When you reach the line in the data below that contains "The changed kernel takes", please start repeating lines exactly, and stop after the line that contains "prediction was right.**", repeating nothing else.

[Stored data entries]
= = =

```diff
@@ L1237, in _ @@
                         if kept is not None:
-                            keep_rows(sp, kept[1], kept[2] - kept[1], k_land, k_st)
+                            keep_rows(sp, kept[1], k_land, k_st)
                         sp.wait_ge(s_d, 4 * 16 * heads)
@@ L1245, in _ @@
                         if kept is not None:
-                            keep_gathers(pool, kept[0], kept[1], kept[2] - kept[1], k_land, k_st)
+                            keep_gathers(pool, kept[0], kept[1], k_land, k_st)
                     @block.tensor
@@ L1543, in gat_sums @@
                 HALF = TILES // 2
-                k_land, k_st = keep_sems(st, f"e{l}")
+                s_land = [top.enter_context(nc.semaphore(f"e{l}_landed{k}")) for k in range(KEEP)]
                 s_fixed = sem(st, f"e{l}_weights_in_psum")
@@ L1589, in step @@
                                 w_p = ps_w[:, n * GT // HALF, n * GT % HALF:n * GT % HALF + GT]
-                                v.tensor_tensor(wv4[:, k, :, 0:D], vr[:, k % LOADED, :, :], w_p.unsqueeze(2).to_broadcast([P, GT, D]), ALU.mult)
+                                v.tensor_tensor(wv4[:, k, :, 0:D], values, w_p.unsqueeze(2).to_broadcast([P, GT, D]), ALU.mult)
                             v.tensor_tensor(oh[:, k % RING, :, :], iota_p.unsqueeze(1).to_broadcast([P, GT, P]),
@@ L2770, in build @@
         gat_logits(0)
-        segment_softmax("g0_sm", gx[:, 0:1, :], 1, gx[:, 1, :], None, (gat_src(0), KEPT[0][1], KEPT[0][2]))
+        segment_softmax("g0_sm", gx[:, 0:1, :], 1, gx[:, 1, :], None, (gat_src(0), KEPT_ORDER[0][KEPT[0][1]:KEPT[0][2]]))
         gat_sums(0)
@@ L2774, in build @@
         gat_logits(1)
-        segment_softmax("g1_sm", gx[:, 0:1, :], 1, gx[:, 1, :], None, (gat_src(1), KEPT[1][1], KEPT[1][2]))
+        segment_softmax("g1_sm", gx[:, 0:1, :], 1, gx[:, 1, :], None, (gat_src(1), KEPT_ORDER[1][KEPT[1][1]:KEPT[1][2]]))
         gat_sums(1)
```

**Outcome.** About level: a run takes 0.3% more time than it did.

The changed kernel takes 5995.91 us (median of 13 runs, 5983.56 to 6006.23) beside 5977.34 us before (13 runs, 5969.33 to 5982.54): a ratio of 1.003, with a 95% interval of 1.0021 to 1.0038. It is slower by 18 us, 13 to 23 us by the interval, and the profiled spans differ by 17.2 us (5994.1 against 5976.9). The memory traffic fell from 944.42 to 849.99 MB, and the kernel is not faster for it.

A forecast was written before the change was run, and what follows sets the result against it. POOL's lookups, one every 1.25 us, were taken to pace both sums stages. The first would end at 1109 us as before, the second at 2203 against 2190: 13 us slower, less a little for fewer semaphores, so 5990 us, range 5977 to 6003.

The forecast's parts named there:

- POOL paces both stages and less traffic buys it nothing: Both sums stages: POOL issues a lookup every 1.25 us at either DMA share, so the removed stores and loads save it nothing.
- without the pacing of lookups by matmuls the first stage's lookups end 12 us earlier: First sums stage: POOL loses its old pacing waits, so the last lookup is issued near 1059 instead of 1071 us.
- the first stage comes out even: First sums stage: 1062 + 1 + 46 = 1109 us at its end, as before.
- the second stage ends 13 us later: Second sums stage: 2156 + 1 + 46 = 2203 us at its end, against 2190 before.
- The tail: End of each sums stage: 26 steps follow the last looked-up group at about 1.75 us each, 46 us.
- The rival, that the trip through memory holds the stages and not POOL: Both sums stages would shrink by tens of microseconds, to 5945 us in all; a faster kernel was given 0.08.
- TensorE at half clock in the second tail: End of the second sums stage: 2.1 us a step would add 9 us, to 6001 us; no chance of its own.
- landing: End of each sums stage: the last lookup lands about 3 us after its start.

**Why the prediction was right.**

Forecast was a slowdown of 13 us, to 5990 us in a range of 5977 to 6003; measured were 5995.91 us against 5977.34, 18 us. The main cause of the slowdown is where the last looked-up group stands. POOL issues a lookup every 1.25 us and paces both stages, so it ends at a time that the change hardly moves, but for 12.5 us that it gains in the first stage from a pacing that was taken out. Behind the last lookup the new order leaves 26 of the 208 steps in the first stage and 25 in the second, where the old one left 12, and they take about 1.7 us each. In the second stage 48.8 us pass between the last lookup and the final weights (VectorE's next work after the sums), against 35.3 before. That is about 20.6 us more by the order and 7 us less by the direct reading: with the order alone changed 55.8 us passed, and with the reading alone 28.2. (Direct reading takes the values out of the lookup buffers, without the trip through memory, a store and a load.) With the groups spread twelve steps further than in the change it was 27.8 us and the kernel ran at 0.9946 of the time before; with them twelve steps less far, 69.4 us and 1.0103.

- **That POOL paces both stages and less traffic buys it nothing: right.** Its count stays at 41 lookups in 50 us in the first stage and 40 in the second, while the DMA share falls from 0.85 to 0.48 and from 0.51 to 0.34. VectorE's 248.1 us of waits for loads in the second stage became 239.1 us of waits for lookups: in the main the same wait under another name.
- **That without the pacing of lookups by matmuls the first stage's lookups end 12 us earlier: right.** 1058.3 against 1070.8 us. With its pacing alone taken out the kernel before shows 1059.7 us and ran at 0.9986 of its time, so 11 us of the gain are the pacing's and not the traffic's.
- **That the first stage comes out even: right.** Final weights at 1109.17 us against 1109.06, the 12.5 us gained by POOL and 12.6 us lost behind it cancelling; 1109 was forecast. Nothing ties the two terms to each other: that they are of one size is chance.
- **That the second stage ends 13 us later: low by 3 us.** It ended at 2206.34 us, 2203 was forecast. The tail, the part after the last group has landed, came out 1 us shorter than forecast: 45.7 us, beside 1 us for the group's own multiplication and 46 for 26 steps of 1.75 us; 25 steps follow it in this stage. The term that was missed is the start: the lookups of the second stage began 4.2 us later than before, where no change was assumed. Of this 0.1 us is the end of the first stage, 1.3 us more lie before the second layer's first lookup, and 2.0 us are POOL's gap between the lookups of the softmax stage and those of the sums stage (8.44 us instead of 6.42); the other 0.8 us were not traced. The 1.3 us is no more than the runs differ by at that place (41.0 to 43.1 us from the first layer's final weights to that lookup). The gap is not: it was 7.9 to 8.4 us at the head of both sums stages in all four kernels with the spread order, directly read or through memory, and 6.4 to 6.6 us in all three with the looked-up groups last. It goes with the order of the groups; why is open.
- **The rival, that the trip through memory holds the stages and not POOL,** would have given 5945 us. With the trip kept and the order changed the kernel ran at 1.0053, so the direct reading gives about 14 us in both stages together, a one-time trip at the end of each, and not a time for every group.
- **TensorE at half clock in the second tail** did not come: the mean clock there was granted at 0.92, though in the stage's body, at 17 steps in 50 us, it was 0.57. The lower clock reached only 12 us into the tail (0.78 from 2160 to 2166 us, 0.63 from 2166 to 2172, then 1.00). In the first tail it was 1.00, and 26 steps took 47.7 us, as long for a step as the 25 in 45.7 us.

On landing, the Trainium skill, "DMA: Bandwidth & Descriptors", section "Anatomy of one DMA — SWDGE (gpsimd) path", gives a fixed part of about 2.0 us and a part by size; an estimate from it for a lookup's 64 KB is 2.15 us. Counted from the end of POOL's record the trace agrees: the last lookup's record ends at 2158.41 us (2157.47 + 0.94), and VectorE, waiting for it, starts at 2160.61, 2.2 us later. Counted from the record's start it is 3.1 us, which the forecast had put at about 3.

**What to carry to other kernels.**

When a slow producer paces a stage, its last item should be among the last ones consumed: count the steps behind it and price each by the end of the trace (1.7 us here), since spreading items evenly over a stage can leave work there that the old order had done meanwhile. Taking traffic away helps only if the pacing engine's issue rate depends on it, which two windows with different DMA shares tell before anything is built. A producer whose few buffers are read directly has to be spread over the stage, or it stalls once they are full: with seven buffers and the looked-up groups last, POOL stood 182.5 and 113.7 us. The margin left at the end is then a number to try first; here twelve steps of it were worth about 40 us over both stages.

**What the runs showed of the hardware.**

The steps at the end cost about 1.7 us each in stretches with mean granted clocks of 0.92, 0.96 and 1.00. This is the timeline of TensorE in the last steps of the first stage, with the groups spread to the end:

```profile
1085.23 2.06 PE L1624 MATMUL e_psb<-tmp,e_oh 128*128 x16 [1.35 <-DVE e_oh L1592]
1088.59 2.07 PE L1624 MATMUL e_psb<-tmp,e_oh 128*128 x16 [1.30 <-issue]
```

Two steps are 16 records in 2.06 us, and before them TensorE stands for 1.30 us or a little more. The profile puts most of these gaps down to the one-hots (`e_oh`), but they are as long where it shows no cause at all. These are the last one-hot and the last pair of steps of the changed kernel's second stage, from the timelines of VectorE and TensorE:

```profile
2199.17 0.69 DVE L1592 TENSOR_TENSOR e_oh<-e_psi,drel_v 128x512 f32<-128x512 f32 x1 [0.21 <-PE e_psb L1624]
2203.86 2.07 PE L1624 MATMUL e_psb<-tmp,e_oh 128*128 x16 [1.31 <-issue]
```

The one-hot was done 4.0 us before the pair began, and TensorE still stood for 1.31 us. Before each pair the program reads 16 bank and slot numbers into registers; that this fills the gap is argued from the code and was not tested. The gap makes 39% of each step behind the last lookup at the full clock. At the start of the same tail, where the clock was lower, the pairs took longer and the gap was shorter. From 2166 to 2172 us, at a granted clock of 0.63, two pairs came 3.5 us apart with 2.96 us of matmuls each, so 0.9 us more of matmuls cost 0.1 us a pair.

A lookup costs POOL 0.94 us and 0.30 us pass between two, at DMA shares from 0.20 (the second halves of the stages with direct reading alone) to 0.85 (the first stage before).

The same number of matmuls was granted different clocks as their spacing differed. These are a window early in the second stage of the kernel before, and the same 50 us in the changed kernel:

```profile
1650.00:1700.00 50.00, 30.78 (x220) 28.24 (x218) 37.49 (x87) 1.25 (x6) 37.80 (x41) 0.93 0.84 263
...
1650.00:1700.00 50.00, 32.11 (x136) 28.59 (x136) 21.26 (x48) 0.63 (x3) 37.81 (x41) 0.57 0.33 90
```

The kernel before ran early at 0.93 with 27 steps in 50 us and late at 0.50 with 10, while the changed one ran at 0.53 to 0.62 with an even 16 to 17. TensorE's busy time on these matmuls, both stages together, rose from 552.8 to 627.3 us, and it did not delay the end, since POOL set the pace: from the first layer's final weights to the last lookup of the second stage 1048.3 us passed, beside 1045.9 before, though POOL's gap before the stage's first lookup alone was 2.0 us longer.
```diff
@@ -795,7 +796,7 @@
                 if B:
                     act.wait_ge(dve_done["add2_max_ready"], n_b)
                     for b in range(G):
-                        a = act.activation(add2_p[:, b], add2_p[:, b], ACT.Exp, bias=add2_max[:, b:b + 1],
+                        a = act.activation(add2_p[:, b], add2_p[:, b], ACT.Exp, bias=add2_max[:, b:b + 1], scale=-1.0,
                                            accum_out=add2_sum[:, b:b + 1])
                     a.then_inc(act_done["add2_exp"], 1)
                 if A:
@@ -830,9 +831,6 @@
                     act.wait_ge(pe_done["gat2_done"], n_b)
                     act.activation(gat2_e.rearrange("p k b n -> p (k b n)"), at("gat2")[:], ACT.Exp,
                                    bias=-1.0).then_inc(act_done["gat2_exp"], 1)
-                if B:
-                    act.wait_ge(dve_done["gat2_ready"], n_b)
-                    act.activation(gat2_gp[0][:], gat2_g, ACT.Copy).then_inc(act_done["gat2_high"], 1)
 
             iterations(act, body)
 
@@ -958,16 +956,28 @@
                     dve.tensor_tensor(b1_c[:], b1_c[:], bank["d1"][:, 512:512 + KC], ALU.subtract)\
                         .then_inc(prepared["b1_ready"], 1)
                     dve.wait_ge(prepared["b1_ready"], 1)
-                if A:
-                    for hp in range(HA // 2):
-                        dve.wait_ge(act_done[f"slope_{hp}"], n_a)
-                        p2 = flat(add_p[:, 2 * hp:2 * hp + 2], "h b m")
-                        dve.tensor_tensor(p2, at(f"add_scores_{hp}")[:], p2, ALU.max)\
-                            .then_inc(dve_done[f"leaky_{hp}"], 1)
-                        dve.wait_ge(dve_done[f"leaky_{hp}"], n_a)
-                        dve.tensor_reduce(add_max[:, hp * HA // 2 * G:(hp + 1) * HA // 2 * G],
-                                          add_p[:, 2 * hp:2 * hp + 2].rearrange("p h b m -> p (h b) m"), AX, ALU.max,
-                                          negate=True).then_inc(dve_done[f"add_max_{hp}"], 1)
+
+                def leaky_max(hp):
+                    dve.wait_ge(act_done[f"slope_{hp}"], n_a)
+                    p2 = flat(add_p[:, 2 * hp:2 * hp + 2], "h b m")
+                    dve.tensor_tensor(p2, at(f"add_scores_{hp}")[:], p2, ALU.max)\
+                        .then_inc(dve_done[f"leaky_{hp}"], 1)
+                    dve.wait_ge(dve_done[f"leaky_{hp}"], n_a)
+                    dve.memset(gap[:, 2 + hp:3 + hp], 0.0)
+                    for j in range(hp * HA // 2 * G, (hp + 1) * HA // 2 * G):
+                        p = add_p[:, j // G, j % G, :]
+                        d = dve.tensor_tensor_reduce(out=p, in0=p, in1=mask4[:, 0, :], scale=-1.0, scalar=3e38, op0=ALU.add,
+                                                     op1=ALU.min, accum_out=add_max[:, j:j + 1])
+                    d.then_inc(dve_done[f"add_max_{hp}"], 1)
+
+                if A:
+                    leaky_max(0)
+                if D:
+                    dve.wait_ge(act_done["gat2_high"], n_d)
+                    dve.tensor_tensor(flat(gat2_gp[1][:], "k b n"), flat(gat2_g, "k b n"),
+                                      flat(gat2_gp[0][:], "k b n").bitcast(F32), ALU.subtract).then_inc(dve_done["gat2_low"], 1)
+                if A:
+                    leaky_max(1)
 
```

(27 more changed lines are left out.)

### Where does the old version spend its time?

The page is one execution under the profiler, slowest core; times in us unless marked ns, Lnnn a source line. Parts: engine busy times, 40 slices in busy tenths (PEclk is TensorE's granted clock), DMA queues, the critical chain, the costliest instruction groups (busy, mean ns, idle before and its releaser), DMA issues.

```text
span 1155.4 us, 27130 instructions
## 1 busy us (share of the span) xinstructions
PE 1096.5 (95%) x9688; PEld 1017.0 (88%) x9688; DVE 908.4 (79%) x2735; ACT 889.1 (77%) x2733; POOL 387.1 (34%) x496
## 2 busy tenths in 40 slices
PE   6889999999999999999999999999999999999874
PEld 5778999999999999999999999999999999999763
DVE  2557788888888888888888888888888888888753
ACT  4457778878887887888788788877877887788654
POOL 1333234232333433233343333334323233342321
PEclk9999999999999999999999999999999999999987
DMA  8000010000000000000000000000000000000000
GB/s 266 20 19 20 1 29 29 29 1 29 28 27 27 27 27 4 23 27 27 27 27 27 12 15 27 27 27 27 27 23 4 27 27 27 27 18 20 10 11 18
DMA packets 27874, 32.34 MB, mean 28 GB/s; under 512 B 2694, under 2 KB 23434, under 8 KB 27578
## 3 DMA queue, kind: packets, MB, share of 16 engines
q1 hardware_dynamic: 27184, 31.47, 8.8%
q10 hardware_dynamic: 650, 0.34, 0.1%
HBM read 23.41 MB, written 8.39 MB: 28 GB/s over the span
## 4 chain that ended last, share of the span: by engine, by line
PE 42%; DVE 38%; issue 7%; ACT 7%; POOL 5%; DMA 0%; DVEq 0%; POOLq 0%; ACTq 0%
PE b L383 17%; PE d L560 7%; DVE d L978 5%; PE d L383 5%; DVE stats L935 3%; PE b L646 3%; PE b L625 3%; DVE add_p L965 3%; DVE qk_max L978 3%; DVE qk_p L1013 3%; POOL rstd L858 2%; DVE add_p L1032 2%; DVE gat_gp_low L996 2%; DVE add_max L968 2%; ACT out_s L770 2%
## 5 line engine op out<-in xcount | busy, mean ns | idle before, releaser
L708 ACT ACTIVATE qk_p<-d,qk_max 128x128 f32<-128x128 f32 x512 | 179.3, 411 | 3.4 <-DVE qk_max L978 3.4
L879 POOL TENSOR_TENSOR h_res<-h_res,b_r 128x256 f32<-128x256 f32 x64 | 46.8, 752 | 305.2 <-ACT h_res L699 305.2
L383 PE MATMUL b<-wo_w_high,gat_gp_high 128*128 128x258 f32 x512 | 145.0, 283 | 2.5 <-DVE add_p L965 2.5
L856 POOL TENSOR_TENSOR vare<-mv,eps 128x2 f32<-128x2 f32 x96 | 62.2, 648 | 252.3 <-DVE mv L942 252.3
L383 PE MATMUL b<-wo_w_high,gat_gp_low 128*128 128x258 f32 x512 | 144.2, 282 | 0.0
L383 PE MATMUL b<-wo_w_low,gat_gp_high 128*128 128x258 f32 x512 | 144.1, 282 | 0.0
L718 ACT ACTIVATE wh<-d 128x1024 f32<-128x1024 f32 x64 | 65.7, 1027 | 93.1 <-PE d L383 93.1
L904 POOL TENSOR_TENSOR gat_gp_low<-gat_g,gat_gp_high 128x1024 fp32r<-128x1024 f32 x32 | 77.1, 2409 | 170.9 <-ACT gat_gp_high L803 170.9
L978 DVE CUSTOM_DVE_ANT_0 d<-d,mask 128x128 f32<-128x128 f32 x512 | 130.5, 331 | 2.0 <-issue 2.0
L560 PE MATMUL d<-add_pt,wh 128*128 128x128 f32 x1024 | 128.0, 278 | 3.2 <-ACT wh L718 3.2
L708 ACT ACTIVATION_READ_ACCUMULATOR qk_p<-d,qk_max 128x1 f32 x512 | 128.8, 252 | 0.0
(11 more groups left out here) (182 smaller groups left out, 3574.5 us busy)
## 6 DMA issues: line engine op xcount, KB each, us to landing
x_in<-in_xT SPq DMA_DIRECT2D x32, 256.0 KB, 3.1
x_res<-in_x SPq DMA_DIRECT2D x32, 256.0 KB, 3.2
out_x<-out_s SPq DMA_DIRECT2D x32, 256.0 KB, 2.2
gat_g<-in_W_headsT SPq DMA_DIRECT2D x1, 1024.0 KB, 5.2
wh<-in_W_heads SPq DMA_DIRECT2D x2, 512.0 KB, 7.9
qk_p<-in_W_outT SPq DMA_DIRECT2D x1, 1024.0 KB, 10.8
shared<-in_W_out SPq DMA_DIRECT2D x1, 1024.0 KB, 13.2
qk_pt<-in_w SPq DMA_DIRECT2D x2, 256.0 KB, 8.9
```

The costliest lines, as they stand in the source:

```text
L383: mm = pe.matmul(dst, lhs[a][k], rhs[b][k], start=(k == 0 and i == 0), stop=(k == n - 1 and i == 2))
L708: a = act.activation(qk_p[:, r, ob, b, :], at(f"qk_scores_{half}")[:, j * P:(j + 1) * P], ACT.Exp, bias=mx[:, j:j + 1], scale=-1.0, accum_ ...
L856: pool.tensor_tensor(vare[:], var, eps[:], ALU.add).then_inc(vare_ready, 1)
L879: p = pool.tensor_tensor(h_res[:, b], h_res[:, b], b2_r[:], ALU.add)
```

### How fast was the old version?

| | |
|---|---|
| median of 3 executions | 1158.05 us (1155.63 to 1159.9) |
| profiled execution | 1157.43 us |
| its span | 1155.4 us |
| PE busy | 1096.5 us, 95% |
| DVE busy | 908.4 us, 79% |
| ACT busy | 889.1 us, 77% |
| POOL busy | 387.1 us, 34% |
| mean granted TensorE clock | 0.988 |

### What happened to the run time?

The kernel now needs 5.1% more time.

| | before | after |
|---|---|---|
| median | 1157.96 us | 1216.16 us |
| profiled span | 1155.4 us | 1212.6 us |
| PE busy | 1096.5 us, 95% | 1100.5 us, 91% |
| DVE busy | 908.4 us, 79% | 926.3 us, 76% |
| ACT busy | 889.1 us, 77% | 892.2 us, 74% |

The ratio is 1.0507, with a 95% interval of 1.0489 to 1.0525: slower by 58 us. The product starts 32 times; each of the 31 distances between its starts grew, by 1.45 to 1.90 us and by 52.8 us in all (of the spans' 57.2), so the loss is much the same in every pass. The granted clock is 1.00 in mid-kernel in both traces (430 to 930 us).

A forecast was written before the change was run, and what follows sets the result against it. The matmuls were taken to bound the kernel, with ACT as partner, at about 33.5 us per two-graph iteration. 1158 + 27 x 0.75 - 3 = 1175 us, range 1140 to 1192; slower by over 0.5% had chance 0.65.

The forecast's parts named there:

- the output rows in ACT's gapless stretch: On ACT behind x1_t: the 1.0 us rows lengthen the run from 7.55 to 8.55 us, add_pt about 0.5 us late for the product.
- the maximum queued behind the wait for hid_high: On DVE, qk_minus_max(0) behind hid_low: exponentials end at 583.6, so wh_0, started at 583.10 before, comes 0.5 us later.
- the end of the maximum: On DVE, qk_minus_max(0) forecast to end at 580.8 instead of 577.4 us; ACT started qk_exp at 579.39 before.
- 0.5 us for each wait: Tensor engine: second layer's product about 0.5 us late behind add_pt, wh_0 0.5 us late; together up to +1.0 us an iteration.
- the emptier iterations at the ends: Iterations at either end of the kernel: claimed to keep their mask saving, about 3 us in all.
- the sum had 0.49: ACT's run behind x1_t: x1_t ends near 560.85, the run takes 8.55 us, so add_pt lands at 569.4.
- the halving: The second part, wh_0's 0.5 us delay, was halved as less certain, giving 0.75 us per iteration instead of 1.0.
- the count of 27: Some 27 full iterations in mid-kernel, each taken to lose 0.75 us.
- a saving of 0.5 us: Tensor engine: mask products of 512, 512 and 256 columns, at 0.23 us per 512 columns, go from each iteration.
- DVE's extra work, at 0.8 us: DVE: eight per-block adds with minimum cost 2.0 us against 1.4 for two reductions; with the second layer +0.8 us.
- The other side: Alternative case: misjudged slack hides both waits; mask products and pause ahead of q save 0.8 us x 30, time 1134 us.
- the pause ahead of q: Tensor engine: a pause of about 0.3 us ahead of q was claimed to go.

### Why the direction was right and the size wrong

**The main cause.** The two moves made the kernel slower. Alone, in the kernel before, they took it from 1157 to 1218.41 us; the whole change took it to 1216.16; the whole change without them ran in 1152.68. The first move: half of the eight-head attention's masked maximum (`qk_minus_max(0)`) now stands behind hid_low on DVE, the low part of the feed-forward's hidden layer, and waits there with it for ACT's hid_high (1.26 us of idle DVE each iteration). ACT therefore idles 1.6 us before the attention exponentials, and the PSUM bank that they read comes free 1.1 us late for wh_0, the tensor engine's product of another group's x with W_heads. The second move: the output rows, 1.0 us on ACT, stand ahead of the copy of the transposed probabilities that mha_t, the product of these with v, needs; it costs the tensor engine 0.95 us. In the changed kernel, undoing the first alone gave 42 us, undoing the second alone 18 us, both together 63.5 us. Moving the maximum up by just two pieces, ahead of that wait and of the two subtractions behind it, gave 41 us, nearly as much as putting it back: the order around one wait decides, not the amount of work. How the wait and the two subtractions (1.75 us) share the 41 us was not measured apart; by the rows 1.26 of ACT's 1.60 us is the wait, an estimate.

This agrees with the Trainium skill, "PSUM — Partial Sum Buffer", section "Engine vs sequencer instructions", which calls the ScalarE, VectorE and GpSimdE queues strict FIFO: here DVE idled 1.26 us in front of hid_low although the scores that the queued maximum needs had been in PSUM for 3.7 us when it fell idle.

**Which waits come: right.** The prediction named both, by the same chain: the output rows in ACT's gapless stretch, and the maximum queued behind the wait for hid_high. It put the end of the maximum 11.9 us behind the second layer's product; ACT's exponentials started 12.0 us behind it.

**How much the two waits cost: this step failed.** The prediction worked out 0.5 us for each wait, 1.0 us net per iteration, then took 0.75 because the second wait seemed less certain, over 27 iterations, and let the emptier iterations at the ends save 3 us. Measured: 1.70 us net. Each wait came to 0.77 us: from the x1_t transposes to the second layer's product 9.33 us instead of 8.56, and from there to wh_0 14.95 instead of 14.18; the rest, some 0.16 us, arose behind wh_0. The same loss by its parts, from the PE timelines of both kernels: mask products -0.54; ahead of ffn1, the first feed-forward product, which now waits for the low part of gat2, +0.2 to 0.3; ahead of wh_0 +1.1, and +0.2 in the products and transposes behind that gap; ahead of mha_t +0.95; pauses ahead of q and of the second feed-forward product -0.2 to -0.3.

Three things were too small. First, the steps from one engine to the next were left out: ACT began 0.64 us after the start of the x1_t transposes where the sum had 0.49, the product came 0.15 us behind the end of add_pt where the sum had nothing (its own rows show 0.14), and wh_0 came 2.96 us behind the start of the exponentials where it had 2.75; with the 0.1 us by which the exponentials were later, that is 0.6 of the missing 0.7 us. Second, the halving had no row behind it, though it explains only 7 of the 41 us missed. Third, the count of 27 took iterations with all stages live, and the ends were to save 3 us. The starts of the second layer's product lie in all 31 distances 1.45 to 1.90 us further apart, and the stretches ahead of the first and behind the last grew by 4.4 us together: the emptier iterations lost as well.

= = =

Exercise response
The changed kernel takes 5995.91 us (median of 13 runs, 5983.56 to 6006.23) beside 5977.34 us before (13 runs, 5969.33 to 5982.54): a ratio of 1.003, with a 95% interval of 1.0021 to 1.0038. It is slower by 18 us, 13 to 23 us by the interval, and the profiled spans differ by 17.2 us (5994.1 against 5976.9). The memory traffic fell from 944.42 to 849.99 MB, and the kernel is not faster for it.

A forecast was written before the change was run, and what follows sets the result against it. POOL's lookups, one every 1.25 us, were taken to pace both sums stages. The first would end at 1109 us as before, the second at 2203 against 2190: 13 us slower, less a little for fewer semaphores, so 5990 us, range 5977 to 6003.

The forecast's parts named there:

- POOL paces both stages and less traffic buys it nothing: Both sums stages: POOL issues a lookup every 1.25 us at either DMA share, so the removed stores and loads save it nothing.
- without the pacing of lookups by matmuls the first stage's lookups end 12 us earlier: First sums stage: POOL loses its old pacing waits, so the last lookup is issued near 1059 instead of 1071 us.
- the first stage comes out even: First sums stage: 1062 + 1 + 46 = 1109 us at its end, as before.
- the second stage ends 13 us later: Second sums stage: 2156 + 1 + 46 = 2203 us at its end, against 2190 before.
- The tail: End of each sums stage: 26 steps follow the last looked-up group at about 1.75 us each, 46 us.
- The rival, that the trip through memory holds the stages and not POOL: Both sums stages would shrink by tens of microseconds, to 5945 us in all; a faster kernel was given 0.08.
- TensorE at half clock in the second tail: End of the second sums stage: 2.1 us a step would add 9 us, to 6001 us; no chance of its own.
- landing: End of each sums stage: the last lookup lands about 3 us after its start.

**Why the prediction was right.**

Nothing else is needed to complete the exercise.